No decision about me without me?
Have you een the time taken to log into the spine lately? It's fine for a webpage to take 10 seconds to lead. But a GP has ten minutes to see you, and of that, 5 minutes is to listen. 3 minutes to type. 1 minute to decide. 1 minute to tell you. 1 minute to get the old lady out the door before she manages to get her THIRD medical condition into one consultation. That's....oh. So, anoif 230 million people (healthy) are obsessively checking their medical records online, and the records take 30 seconds to load, what it actually means is that the ill people get no diagnosis, and they get sick and die. No decision about me, until the hypochondriacs have finished DDOS'ing. Oh, and by the way, I do NOT want to know the 23 things that might have been wrong with me, and after careful consideration by a professional turned out not to be. All I want, is that the professional gets as much time as they can, to make a careful judgement and do their best. Because really that's all any human being ever does.
No decision without me?
I can see the value in my medical records being 'in the cloud' so that if i end up unconscious in A&E the doctors there at least know what my medical condition is called, even if they don't know what it means (though, in fairness, they were honest about their ignorance and asked those with me for info). However, I'm not going to access my medical records on the web, in the same way as i don't access my bank on the web (paranoid, i know). As such, I'm hoping that the database running this will be a copy of the one that the NHS is using internally, and that there'll be some way of opting out of being copied over in to it. It would seem unwise to run a security risk, however small, for no gain.

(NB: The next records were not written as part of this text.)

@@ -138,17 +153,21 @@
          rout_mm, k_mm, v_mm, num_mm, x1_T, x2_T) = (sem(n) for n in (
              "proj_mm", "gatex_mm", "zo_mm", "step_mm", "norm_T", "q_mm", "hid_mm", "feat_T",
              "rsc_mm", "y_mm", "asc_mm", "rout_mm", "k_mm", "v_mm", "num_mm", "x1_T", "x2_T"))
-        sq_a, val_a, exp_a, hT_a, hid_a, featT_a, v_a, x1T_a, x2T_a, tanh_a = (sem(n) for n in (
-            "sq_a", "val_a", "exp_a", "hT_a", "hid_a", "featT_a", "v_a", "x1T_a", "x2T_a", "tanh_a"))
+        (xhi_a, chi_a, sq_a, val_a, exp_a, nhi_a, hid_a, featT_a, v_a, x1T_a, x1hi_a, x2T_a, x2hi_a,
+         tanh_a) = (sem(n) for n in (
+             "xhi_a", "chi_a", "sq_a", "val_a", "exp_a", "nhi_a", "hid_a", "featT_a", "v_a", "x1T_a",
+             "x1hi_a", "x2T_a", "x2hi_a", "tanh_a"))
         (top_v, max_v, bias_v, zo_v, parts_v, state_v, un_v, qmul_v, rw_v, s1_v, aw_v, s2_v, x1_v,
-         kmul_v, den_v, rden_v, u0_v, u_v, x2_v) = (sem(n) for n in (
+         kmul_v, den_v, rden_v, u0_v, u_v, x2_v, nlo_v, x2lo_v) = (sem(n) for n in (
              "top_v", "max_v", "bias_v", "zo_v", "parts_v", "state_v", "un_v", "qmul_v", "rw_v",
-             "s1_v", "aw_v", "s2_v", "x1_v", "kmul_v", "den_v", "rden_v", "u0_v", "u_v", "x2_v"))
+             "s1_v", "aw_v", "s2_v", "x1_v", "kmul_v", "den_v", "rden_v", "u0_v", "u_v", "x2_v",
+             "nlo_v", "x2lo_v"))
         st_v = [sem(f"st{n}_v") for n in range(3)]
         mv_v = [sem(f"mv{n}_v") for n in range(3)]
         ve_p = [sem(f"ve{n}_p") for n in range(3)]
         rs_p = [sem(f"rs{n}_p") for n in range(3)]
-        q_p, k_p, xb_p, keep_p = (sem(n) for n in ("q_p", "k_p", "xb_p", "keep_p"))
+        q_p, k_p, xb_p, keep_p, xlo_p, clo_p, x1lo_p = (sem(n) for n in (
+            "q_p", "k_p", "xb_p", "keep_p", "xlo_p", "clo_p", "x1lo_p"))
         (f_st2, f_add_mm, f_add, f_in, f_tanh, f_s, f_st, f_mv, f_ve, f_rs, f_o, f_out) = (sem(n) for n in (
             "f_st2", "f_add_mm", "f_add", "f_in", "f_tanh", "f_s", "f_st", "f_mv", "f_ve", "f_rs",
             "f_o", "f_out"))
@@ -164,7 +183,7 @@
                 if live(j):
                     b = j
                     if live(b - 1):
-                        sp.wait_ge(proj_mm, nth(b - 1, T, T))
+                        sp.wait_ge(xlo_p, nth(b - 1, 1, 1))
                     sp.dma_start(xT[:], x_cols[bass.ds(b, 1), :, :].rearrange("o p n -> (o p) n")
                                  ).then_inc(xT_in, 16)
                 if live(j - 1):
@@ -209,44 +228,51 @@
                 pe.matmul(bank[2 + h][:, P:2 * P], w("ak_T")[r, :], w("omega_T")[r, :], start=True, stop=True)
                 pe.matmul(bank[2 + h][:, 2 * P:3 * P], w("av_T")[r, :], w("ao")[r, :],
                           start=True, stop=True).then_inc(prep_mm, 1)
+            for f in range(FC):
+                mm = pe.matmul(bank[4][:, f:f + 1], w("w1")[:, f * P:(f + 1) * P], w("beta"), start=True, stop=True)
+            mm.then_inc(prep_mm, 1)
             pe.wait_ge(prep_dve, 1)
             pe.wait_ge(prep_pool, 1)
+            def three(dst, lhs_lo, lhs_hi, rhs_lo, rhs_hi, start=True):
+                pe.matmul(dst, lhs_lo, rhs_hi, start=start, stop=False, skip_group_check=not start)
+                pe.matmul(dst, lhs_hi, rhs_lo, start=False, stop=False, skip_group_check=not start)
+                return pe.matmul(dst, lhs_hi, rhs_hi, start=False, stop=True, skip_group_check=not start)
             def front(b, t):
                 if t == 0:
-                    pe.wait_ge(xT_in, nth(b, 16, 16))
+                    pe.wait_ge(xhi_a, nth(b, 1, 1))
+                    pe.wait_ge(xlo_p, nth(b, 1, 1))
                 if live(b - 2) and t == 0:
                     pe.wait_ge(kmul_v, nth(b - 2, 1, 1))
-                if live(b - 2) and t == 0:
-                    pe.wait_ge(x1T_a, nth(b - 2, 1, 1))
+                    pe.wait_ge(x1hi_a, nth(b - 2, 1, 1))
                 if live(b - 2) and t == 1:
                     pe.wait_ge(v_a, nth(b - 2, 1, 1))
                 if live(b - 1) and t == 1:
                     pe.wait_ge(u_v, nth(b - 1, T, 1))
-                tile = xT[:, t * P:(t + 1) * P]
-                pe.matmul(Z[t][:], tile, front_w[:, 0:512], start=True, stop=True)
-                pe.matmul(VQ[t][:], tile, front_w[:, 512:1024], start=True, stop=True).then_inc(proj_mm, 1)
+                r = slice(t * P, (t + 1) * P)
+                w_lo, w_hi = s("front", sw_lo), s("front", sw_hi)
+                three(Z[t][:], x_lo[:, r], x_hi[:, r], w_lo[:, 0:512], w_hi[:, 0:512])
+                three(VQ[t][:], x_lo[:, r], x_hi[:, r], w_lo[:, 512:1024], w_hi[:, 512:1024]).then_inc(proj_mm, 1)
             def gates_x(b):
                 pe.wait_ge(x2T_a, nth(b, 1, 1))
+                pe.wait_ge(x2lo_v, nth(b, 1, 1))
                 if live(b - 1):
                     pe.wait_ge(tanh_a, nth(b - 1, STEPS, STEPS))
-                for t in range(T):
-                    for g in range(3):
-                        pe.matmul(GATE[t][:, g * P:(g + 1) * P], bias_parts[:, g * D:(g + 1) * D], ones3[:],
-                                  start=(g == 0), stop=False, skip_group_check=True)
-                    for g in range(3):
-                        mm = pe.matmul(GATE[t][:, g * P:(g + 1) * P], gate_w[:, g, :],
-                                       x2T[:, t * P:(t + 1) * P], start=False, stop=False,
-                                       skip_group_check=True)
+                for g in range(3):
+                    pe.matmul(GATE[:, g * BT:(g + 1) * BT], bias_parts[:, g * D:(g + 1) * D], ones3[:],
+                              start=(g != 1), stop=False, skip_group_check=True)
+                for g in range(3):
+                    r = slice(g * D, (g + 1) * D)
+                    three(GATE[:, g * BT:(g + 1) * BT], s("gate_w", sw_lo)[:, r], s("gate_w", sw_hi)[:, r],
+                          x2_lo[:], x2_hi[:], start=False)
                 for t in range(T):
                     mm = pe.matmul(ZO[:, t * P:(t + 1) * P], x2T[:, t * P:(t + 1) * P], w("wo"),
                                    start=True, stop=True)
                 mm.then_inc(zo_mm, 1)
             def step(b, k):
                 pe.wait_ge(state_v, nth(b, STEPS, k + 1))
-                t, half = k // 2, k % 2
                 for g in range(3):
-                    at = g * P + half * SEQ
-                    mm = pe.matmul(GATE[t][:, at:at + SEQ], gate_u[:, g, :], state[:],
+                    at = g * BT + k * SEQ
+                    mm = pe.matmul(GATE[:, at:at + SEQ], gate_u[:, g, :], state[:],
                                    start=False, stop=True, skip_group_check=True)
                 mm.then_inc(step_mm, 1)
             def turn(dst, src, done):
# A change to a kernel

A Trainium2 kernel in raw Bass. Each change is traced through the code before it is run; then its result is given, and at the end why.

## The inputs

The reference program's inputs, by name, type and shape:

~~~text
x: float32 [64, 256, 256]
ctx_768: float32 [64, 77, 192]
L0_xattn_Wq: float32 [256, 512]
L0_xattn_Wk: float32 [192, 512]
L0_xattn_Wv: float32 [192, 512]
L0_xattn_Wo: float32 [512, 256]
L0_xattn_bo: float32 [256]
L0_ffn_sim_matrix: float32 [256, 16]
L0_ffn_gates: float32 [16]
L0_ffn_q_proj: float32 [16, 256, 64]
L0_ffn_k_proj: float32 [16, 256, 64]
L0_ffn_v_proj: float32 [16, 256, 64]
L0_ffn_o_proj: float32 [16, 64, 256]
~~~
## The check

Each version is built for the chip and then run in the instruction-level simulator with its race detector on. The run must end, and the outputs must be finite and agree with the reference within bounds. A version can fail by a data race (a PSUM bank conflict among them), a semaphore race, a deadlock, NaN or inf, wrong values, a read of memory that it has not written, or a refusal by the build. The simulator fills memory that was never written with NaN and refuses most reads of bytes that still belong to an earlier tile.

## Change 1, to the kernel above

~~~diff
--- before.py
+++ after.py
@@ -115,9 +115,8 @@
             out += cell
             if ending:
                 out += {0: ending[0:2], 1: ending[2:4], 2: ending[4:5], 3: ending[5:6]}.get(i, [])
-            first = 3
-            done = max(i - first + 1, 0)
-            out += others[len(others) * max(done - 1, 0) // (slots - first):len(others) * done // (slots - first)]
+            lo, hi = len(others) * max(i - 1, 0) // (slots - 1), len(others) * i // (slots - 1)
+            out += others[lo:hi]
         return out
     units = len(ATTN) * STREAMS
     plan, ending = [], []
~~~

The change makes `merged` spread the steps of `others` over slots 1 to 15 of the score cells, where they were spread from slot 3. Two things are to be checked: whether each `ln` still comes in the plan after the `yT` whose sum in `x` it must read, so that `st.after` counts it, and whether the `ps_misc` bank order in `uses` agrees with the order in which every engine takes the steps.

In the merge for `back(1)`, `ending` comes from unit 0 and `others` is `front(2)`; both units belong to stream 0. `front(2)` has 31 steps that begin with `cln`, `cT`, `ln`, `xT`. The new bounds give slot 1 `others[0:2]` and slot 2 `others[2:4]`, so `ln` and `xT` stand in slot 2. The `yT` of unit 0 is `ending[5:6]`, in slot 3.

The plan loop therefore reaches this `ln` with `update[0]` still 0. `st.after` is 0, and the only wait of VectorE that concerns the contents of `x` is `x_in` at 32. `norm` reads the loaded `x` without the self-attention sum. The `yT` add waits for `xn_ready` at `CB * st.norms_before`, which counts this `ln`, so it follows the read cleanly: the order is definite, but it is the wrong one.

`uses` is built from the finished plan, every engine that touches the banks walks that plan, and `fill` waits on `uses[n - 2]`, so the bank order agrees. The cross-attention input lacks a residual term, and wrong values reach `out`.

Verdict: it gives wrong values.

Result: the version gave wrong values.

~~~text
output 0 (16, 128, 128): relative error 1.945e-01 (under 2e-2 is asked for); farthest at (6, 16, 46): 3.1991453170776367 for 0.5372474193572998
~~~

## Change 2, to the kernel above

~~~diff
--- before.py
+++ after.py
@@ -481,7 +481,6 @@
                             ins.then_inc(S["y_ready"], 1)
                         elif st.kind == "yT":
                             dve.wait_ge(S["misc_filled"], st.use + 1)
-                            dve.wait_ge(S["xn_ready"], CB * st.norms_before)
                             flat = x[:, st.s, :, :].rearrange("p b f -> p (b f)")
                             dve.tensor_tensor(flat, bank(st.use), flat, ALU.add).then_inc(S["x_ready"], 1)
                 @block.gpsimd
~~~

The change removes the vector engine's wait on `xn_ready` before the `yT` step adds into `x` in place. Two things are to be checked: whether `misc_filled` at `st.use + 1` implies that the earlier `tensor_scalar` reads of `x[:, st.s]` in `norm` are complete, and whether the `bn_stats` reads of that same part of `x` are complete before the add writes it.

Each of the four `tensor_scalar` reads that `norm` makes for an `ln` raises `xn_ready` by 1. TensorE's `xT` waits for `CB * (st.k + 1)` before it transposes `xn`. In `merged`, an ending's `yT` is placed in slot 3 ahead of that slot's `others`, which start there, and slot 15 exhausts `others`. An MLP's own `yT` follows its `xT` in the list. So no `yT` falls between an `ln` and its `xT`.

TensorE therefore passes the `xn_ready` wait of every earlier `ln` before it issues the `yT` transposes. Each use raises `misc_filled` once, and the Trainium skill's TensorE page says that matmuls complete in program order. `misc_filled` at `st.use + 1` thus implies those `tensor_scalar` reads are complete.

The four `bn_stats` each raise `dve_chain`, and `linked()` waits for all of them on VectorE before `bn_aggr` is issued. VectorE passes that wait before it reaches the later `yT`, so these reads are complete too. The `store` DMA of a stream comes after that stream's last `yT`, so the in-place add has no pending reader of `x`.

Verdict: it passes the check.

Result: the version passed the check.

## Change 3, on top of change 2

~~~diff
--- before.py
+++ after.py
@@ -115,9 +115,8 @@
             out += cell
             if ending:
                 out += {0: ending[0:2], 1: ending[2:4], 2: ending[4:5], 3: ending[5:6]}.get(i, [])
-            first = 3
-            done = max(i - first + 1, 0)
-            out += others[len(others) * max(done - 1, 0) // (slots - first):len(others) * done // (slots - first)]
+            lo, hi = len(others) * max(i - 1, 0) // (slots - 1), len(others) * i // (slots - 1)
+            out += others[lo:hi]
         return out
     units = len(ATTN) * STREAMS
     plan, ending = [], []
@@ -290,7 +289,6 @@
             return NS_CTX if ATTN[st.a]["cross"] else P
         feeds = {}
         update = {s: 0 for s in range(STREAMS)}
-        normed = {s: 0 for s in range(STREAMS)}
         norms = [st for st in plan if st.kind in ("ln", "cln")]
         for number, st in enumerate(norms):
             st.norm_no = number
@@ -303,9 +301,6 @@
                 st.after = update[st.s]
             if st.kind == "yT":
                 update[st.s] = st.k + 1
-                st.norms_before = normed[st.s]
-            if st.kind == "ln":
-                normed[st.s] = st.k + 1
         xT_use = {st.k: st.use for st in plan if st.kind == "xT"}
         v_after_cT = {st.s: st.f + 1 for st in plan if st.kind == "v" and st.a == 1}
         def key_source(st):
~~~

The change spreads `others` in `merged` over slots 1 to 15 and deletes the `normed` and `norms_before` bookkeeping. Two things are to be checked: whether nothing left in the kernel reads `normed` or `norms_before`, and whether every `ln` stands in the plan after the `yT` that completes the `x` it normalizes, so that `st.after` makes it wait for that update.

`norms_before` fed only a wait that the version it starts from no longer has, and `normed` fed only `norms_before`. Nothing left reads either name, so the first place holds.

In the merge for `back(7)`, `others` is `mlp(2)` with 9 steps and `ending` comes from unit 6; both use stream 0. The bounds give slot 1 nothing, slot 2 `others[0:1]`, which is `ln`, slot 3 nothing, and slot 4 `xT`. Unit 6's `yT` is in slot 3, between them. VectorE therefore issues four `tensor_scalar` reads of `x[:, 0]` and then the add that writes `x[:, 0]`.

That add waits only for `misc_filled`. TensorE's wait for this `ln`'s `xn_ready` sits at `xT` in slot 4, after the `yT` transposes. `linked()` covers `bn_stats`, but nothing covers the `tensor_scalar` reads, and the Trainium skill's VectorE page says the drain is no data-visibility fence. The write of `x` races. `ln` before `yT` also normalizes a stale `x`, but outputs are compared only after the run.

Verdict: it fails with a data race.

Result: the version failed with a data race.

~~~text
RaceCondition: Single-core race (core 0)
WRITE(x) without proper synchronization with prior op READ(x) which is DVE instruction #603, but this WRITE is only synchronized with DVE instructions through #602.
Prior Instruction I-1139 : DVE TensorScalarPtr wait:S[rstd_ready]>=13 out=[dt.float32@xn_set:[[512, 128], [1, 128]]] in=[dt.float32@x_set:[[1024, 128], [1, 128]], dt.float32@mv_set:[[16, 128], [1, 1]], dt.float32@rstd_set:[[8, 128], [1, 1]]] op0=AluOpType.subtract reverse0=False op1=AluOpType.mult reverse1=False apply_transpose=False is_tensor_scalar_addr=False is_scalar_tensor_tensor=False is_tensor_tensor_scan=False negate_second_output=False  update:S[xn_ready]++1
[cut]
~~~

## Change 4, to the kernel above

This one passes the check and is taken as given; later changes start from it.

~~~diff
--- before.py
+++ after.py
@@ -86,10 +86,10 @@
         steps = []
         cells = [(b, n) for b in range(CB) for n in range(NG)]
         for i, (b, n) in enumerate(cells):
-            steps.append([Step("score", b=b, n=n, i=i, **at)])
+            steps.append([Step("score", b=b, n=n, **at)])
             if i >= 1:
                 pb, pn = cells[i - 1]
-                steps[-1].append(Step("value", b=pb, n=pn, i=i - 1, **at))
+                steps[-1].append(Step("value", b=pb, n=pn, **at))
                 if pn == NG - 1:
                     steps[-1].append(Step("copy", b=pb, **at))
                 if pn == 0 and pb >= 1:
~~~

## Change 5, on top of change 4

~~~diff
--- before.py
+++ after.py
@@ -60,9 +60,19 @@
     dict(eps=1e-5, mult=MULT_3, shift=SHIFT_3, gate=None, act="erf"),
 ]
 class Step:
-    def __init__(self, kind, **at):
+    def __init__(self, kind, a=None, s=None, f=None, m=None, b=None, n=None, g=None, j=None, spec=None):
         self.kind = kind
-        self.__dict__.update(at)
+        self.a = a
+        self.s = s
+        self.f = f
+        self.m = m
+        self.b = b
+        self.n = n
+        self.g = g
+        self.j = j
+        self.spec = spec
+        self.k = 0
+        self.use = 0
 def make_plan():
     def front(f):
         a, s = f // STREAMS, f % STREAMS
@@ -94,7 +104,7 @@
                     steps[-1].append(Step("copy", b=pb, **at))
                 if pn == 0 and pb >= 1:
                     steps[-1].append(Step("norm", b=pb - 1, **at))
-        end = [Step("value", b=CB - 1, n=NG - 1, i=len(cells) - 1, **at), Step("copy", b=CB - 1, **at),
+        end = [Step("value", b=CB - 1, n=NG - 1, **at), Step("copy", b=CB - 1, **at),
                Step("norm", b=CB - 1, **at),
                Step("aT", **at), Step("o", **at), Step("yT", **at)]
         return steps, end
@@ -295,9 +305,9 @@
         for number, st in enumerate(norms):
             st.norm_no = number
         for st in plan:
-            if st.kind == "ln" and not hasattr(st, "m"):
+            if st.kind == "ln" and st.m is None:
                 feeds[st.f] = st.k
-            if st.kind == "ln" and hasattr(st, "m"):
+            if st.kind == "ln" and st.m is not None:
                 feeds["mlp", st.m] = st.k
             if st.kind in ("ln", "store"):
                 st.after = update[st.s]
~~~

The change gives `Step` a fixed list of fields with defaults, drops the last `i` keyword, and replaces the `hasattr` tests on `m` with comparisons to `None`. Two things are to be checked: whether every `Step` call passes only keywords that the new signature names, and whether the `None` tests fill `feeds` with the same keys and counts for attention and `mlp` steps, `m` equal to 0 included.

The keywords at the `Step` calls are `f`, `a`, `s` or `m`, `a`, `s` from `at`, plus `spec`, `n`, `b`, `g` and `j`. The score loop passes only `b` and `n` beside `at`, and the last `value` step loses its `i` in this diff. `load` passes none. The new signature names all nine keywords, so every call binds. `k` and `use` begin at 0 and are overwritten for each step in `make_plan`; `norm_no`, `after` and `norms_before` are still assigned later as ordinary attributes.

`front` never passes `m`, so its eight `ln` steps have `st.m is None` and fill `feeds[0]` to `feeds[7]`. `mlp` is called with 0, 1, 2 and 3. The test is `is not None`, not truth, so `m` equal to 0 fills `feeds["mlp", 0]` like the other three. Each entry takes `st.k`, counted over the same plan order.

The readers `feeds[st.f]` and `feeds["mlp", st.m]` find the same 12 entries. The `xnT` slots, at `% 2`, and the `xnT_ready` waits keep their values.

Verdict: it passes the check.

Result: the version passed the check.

Coercion not hacking the main threat
For non-celebs IMO the main security and confidentiality risk faced by patients is being forced, cajoled or fooled into disclosing records to people who do not have their best interests at heart.
Dodgy employer - "If you keep throwing sickies you're going to have to prove you're really sick."
Jealous partner - "If you really loved me you'd show me your medical record"
Bullying parent - "You're on the pill you little sl*t. If not show me your medical records"
Impatient heir [How much bloody longer has granny got?] "Granny - we need your medical record login or you won't get your pension"
Electronic voting over the web is a crap concept for the same reason: only we never hear it!
Dullwit go to town opportunity
The trouble is that maybe a lot of people especially in UK do not wish to be personally responsible for stuff like this much preferring some state employee to sort it out not realising that ownership of the data are lost?